* **How to complete this task**
Set down the lines of the data exactly, starting at the first and stopping after the line containing "act.wait_ge(sin_done, r +".

* **Supplied material**
· · ·

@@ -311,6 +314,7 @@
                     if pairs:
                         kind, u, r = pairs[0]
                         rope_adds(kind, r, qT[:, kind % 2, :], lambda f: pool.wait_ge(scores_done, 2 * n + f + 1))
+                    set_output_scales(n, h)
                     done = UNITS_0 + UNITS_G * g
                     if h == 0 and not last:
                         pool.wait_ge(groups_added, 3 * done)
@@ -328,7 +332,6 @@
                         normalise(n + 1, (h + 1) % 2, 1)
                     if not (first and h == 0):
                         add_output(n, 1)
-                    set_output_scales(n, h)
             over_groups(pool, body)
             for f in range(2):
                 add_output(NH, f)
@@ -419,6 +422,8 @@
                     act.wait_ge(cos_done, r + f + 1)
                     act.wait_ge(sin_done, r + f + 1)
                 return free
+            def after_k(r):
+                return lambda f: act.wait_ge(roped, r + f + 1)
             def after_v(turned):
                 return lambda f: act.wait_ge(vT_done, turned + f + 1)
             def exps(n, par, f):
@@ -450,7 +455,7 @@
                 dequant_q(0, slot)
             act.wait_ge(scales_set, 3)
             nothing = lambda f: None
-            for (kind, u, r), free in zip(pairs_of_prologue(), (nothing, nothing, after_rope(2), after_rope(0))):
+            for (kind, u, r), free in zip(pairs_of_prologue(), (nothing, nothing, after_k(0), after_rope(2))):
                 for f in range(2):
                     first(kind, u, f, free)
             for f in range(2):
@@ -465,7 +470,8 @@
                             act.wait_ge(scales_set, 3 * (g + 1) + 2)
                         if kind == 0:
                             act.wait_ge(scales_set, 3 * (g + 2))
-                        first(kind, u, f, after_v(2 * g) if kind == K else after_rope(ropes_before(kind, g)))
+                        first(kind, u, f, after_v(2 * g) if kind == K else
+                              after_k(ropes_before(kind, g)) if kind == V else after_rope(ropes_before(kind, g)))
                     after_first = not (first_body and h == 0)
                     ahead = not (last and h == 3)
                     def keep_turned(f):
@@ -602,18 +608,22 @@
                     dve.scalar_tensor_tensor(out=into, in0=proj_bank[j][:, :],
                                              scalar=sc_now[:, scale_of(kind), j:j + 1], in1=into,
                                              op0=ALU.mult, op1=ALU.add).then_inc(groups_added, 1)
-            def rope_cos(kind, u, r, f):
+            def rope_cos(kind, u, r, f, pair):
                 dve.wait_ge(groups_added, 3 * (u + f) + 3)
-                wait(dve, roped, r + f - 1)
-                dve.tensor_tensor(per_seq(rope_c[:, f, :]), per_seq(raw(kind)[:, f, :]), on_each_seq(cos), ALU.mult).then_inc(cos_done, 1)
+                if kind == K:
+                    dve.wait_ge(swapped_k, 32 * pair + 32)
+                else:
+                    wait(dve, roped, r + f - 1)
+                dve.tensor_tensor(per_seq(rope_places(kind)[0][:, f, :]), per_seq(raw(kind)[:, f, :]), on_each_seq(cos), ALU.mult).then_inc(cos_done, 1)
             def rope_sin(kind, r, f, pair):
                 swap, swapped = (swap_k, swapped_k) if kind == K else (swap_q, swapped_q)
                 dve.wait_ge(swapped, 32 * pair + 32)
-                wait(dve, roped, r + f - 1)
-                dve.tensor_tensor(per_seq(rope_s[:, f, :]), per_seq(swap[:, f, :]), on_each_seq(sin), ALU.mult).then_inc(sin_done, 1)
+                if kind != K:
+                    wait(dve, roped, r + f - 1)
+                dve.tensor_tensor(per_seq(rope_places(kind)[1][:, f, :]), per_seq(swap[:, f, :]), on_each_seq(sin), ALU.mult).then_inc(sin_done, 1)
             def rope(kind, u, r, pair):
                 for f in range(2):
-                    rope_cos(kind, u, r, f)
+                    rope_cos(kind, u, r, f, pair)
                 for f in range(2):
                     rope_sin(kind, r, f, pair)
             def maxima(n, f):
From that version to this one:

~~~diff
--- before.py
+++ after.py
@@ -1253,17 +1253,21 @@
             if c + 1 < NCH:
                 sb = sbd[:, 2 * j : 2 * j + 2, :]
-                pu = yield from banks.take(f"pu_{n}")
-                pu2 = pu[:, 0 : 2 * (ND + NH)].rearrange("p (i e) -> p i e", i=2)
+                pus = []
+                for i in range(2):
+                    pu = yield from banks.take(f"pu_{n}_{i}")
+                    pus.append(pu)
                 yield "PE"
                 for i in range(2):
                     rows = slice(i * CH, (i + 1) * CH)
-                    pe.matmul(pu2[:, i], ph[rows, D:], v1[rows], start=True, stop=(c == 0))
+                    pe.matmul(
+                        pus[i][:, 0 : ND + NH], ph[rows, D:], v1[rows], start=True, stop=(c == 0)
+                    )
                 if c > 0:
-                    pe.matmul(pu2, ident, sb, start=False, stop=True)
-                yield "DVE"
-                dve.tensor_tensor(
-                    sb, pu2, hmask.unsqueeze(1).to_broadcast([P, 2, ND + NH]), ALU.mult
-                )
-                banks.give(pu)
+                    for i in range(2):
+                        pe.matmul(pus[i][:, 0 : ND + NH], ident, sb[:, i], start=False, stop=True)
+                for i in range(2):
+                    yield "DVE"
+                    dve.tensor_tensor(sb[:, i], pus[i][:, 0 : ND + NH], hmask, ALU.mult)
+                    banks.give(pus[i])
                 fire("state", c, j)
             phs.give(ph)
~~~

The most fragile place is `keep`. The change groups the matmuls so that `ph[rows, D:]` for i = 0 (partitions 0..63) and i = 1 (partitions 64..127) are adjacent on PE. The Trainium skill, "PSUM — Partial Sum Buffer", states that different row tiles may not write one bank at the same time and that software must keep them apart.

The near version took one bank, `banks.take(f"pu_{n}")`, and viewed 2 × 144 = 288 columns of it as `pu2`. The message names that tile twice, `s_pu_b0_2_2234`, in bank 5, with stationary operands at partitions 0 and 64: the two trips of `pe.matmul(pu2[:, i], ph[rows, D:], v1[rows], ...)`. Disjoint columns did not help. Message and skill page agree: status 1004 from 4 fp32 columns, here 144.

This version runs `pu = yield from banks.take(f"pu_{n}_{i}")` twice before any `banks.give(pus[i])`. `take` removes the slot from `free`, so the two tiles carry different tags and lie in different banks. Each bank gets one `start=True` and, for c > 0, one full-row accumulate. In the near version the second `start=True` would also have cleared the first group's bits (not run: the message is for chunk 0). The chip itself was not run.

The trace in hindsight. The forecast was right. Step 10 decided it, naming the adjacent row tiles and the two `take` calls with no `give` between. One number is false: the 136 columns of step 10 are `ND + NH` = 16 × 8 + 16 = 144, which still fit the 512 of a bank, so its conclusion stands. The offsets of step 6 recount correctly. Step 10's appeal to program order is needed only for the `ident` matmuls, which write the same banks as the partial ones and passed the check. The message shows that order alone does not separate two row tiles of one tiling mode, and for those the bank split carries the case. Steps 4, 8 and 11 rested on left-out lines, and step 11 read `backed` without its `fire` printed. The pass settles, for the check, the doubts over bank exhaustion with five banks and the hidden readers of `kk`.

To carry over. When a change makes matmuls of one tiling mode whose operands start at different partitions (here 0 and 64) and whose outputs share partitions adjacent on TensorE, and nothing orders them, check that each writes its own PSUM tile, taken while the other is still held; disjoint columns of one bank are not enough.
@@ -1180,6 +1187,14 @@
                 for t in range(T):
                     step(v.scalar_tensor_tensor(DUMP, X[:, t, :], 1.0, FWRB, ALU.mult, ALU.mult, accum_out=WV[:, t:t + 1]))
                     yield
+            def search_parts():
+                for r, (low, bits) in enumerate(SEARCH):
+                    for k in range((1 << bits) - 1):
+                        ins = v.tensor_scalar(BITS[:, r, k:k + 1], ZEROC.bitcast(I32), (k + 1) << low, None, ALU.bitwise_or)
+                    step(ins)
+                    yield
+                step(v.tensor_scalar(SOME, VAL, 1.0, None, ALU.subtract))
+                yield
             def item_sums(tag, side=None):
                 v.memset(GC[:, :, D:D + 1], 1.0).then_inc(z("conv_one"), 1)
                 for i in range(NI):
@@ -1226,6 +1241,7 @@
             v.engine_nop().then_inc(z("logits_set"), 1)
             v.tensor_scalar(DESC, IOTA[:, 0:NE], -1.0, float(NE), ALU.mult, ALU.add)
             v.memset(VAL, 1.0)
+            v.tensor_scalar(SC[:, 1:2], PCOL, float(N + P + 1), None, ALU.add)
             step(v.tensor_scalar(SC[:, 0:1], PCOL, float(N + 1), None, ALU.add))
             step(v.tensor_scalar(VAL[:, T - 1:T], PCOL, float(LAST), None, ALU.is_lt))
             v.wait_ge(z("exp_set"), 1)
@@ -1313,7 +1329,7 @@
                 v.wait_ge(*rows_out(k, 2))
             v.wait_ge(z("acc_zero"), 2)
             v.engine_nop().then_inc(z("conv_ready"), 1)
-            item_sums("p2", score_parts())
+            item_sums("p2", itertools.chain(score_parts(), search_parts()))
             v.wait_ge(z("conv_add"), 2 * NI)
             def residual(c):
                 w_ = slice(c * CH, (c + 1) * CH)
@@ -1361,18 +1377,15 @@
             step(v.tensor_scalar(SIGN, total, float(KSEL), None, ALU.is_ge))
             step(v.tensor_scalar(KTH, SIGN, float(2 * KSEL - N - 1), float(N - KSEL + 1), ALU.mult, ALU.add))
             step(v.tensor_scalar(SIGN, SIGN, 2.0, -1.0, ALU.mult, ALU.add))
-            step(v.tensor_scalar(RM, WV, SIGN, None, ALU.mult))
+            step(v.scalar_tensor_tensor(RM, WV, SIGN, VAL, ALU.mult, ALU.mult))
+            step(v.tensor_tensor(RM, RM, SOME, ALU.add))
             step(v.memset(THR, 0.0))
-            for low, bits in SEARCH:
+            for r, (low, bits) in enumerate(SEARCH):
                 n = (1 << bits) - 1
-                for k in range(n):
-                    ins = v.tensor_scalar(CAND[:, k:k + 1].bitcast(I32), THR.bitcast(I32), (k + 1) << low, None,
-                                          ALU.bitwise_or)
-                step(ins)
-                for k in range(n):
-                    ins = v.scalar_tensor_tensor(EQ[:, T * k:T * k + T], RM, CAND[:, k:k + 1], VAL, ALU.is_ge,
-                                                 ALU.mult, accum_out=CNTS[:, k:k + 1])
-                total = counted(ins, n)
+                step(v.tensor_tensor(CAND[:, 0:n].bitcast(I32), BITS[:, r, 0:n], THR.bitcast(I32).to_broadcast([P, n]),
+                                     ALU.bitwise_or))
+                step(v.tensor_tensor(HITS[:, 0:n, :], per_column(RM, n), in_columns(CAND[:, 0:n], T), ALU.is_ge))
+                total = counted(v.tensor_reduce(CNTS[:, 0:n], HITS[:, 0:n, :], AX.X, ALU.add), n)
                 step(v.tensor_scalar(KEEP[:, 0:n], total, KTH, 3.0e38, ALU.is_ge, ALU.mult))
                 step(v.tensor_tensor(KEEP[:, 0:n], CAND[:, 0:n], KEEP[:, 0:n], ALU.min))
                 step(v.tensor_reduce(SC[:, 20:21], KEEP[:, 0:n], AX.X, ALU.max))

· · ·

* **Solution**
@@ -311,6 +314,7 @@
                     if pairs:
                         kind, u, r = pairs[0]
                         rope_adds(kind, r, qT[:, kind % 2, :], lambda f: pool.wait_ge(scores_done, 2 * n + f + 1))
+                    set_output_scales(n, h)
                     done = UNITS_0 + UNITS_G * g
                     if h == 0 and not last:
                         pool.wait_ge(groups_added, 3 * done)
@@ -328,7 +332,6 @@
                         normalise(n + 1, (h + 1) % 2, 1)
                     if not (first and h == 0):
                         add_output(n, 1)
-                    set_output_scales(n, h)
             over_groups(pool, body)
             for f in range(2):
                 add_output(NH, f)
@@ -419,6 +422,8 @@
                     act.wait_ge(cos_done, r + f + 1)
                     act.wait_ge(sin_done, r + f + 1)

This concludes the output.